DAVID DUPUIS

New-York Times

Building a New-York Times Article Recommendation Engine

Start Date End Date Duration Members
02/29/2016 03/11/2016 2 weeks 1

Summary

I built a scalable pipeline for a New York Times article recommendation engine using auto-summarisation and LDA modeling. I presented my results using a web interface designed with Flask and Material Design Lite

Ressources

I used the New-York Times Article API to download metadata on articles

I also used BeautifulSoup to scrape the entire articles off of the website

Tools Used

Use Tool
Code Python
Scraping Beautiful Soup
Recommendation Latent Semantic Analysis (LSA)
Storage MongoDB

Challenges

I only had some key words to create my word vectorizer, in order to solve that problem I also scraped the articles and summarized them. Then I used the summaries as well.

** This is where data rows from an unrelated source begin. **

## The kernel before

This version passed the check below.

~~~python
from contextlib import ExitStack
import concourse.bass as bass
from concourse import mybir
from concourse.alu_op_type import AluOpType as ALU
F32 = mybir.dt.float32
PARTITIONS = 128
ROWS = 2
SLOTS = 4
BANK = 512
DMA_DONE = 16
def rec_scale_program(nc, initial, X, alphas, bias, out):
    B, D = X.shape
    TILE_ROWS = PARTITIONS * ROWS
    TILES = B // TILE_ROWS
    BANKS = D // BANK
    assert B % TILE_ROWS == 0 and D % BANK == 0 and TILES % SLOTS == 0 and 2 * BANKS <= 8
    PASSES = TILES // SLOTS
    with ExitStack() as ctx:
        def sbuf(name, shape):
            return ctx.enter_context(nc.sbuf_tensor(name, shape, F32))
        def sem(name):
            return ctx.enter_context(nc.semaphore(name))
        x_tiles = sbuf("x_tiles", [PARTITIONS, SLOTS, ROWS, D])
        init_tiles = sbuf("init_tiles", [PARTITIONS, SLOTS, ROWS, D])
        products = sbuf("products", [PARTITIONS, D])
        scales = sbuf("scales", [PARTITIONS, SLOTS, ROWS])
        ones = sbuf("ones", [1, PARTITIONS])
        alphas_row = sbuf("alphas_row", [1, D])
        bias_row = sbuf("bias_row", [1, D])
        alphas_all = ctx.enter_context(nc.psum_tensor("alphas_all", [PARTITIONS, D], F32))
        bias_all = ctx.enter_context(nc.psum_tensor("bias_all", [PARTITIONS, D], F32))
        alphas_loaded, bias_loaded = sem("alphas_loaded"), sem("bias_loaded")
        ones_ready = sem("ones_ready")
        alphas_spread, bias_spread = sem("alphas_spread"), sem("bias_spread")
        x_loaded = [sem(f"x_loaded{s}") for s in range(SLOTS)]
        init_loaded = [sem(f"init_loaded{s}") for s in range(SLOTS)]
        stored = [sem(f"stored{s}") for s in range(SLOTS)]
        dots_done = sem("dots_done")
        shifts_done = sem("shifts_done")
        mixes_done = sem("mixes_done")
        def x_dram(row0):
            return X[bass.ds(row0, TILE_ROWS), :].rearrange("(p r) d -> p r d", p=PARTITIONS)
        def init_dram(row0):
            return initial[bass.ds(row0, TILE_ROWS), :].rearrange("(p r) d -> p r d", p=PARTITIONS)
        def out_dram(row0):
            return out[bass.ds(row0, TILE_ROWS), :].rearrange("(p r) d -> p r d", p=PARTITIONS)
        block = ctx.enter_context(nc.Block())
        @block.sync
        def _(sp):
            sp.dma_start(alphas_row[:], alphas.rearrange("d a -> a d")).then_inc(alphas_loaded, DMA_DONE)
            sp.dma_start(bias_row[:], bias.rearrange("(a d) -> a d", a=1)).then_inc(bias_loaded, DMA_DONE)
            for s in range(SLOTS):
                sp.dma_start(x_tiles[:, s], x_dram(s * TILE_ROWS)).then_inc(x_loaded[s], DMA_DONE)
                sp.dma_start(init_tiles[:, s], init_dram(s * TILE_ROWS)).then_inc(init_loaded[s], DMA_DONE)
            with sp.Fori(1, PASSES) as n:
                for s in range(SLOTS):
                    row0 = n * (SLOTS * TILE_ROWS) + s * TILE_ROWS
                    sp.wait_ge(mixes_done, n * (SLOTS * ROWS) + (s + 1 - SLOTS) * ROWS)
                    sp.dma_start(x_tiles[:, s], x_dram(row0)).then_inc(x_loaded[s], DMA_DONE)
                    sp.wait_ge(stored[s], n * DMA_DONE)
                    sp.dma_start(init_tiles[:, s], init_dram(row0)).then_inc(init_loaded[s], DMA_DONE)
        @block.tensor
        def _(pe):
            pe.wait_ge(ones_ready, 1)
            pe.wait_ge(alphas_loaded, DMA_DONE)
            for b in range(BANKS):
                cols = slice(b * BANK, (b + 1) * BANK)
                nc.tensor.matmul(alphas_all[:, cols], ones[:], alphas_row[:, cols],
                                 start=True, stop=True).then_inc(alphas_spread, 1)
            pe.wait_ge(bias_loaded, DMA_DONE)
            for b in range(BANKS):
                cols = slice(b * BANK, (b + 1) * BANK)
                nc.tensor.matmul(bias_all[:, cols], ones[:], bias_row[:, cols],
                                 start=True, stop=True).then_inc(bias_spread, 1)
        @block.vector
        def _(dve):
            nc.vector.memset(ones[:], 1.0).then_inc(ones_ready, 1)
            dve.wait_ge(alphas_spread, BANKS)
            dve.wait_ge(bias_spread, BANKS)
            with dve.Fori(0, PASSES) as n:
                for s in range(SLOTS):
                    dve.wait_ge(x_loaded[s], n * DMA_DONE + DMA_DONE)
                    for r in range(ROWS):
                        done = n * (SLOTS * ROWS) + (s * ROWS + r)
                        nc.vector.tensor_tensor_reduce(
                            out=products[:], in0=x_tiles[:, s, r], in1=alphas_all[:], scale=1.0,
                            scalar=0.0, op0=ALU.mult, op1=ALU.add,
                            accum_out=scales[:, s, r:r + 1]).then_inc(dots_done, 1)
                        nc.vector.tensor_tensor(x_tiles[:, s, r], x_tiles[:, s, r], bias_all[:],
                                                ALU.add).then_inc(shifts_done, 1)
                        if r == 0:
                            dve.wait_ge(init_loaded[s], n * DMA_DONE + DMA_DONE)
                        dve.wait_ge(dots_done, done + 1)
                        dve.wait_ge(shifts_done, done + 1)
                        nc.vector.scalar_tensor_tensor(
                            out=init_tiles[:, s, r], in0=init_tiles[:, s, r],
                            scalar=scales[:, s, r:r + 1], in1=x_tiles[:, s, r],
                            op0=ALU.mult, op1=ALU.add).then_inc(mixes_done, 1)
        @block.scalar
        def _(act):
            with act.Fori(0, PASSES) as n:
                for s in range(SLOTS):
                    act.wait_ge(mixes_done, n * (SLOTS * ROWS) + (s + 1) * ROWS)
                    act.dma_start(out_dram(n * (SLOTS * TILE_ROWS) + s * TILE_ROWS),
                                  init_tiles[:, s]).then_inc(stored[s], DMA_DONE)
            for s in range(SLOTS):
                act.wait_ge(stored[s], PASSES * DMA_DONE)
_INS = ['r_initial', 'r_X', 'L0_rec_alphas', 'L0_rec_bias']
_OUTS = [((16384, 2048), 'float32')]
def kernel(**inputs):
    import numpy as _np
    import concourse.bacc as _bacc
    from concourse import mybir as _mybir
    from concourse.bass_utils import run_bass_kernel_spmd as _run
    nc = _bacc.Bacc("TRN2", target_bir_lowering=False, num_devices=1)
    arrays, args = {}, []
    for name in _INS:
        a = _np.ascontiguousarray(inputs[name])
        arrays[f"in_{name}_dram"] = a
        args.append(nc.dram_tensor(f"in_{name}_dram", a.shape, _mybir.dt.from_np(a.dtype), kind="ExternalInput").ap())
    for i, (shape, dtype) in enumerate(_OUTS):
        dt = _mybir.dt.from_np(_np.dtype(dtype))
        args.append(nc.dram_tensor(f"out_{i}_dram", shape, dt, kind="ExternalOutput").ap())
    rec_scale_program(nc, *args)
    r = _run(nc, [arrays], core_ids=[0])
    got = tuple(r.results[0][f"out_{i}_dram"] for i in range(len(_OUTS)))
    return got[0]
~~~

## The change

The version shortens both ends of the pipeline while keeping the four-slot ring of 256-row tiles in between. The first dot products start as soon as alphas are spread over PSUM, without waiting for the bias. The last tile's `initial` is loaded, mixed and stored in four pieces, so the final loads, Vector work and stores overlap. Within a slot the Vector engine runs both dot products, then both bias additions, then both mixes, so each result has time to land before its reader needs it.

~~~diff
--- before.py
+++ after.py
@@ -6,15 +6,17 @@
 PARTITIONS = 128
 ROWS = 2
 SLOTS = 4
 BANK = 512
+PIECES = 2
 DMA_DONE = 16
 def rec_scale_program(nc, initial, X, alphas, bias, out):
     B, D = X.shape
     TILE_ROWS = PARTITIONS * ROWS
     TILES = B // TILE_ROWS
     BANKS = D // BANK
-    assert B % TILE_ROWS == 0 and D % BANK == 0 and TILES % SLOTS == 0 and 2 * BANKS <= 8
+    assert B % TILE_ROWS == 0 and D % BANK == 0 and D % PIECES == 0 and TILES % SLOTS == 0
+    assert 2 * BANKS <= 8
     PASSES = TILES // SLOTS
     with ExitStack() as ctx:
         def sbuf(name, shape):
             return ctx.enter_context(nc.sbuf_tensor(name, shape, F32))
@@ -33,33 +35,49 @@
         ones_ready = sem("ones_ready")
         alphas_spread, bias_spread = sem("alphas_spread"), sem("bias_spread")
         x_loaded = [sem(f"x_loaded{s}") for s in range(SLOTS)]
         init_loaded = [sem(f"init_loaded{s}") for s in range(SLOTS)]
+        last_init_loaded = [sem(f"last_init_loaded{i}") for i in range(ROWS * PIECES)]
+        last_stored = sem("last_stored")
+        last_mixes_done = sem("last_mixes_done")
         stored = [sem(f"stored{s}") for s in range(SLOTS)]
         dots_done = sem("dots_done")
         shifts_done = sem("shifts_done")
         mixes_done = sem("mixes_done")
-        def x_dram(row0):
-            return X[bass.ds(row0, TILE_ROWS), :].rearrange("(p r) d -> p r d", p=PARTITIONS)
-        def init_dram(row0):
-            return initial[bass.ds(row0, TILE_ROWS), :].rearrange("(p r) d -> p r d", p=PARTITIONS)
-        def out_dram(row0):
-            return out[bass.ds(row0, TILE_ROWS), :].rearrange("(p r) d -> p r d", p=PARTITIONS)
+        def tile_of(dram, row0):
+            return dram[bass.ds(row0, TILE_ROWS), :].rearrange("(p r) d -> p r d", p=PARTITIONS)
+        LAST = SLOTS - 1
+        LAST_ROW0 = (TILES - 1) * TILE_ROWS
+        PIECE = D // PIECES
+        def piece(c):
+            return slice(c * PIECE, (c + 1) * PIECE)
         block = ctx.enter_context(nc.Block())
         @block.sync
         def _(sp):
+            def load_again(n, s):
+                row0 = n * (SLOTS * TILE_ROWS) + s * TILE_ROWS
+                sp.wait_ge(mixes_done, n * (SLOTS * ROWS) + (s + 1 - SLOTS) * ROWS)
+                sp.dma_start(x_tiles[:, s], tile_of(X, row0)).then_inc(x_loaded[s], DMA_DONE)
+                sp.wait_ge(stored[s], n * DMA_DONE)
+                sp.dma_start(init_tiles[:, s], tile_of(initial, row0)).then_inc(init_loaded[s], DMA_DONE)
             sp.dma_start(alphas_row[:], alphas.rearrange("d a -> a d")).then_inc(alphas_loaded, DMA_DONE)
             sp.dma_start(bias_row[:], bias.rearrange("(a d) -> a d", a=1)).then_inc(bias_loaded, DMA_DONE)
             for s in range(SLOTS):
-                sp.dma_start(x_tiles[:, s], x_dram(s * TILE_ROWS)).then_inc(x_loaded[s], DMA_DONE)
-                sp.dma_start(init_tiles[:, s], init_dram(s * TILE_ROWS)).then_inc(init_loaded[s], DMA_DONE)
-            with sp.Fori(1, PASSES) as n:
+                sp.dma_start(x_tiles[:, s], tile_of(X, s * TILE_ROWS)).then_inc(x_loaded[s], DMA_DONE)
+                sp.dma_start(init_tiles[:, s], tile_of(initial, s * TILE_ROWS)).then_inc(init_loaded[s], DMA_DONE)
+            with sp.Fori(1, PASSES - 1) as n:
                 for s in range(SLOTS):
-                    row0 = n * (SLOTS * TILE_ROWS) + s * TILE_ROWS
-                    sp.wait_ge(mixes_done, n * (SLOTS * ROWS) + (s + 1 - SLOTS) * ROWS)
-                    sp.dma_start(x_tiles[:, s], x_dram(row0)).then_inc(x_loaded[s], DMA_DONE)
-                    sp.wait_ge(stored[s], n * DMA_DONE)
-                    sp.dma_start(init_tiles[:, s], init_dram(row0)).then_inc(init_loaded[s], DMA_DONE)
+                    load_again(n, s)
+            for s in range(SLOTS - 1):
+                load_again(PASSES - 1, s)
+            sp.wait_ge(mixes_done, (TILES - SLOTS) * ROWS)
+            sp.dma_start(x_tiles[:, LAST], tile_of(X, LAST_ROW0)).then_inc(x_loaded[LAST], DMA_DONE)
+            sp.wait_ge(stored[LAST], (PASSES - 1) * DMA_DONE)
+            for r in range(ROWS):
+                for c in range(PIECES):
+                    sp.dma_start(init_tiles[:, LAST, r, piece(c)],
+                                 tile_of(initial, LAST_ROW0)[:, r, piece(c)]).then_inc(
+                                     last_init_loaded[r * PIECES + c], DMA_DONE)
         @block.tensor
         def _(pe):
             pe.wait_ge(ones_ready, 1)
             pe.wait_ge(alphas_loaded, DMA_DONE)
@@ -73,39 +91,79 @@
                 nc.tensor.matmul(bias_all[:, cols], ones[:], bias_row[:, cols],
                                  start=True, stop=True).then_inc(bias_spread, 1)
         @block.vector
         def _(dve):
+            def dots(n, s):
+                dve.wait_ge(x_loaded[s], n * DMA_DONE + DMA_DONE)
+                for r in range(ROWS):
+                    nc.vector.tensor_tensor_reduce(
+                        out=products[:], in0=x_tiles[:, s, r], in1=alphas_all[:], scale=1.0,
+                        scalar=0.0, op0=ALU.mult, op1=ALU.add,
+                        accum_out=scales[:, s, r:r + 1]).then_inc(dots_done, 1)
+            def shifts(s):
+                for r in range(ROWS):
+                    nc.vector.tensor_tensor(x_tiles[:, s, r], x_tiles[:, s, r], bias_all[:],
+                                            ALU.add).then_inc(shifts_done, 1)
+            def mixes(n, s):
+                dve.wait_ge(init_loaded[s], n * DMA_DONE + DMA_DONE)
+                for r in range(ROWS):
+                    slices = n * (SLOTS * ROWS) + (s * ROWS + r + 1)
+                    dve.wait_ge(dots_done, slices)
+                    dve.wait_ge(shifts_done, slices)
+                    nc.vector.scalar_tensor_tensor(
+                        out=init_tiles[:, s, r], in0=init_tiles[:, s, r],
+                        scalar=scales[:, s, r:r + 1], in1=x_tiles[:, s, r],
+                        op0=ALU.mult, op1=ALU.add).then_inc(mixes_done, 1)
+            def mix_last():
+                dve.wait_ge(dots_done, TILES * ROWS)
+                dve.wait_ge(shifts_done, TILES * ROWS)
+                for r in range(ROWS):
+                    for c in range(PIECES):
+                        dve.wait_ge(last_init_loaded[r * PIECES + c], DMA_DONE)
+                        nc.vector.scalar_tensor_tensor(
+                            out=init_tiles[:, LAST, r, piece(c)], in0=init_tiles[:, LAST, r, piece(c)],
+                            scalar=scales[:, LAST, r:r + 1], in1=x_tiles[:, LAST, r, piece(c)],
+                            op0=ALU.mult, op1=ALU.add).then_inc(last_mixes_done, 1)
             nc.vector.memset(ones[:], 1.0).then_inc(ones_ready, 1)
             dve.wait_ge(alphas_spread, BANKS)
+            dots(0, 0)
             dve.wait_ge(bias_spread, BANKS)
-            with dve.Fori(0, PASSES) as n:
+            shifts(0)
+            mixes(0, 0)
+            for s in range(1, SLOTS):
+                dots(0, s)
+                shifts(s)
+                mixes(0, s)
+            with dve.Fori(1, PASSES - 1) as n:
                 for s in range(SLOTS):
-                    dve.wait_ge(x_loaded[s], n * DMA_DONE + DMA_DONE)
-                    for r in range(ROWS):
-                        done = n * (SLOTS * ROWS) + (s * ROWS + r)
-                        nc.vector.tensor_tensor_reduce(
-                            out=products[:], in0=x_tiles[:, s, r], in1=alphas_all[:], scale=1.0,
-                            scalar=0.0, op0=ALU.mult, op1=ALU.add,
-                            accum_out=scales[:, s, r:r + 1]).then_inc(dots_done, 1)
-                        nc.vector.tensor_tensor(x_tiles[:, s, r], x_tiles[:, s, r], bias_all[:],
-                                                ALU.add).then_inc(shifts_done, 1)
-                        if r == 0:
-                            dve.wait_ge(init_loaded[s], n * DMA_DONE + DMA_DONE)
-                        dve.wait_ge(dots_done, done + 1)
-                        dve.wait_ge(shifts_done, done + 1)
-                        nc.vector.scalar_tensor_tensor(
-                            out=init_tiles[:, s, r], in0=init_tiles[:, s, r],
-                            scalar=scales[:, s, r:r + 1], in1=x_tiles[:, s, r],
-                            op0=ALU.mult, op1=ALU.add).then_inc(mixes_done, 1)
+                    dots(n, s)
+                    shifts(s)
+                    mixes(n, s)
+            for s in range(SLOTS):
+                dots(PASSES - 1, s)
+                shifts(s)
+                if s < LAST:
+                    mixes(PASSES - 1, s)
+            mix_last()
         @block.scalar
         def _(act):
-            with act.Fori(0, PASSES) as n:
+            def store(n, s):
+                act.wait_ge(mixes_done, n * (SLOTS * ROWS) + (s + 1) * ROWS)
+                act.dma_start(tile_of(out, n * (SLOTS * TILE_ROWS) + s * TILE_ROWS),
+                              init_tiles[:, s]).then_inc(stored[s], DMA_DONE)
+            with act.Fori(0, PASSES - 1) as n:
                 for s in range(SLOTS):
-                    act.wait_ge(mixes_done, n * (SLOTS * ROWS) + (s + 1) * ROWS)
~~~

It was my first time working with Flask, and I found it to be a challenge

Mistakes/Failures

I was coding in Python 3 but it didn't accept the LSI tools I wanted to try.

To present my results I spent lots of time with Flask and didn't make a great presentation instead

Enjoyed

I enjoyed learning how to build a recommendation engine and thinking about how other companies built their own.

Conflicts

I had conflicts with the Python version and using LSI tools.

What would I do differently

I would have spent more time on finding ways to improve the recommendation engine that the presentation.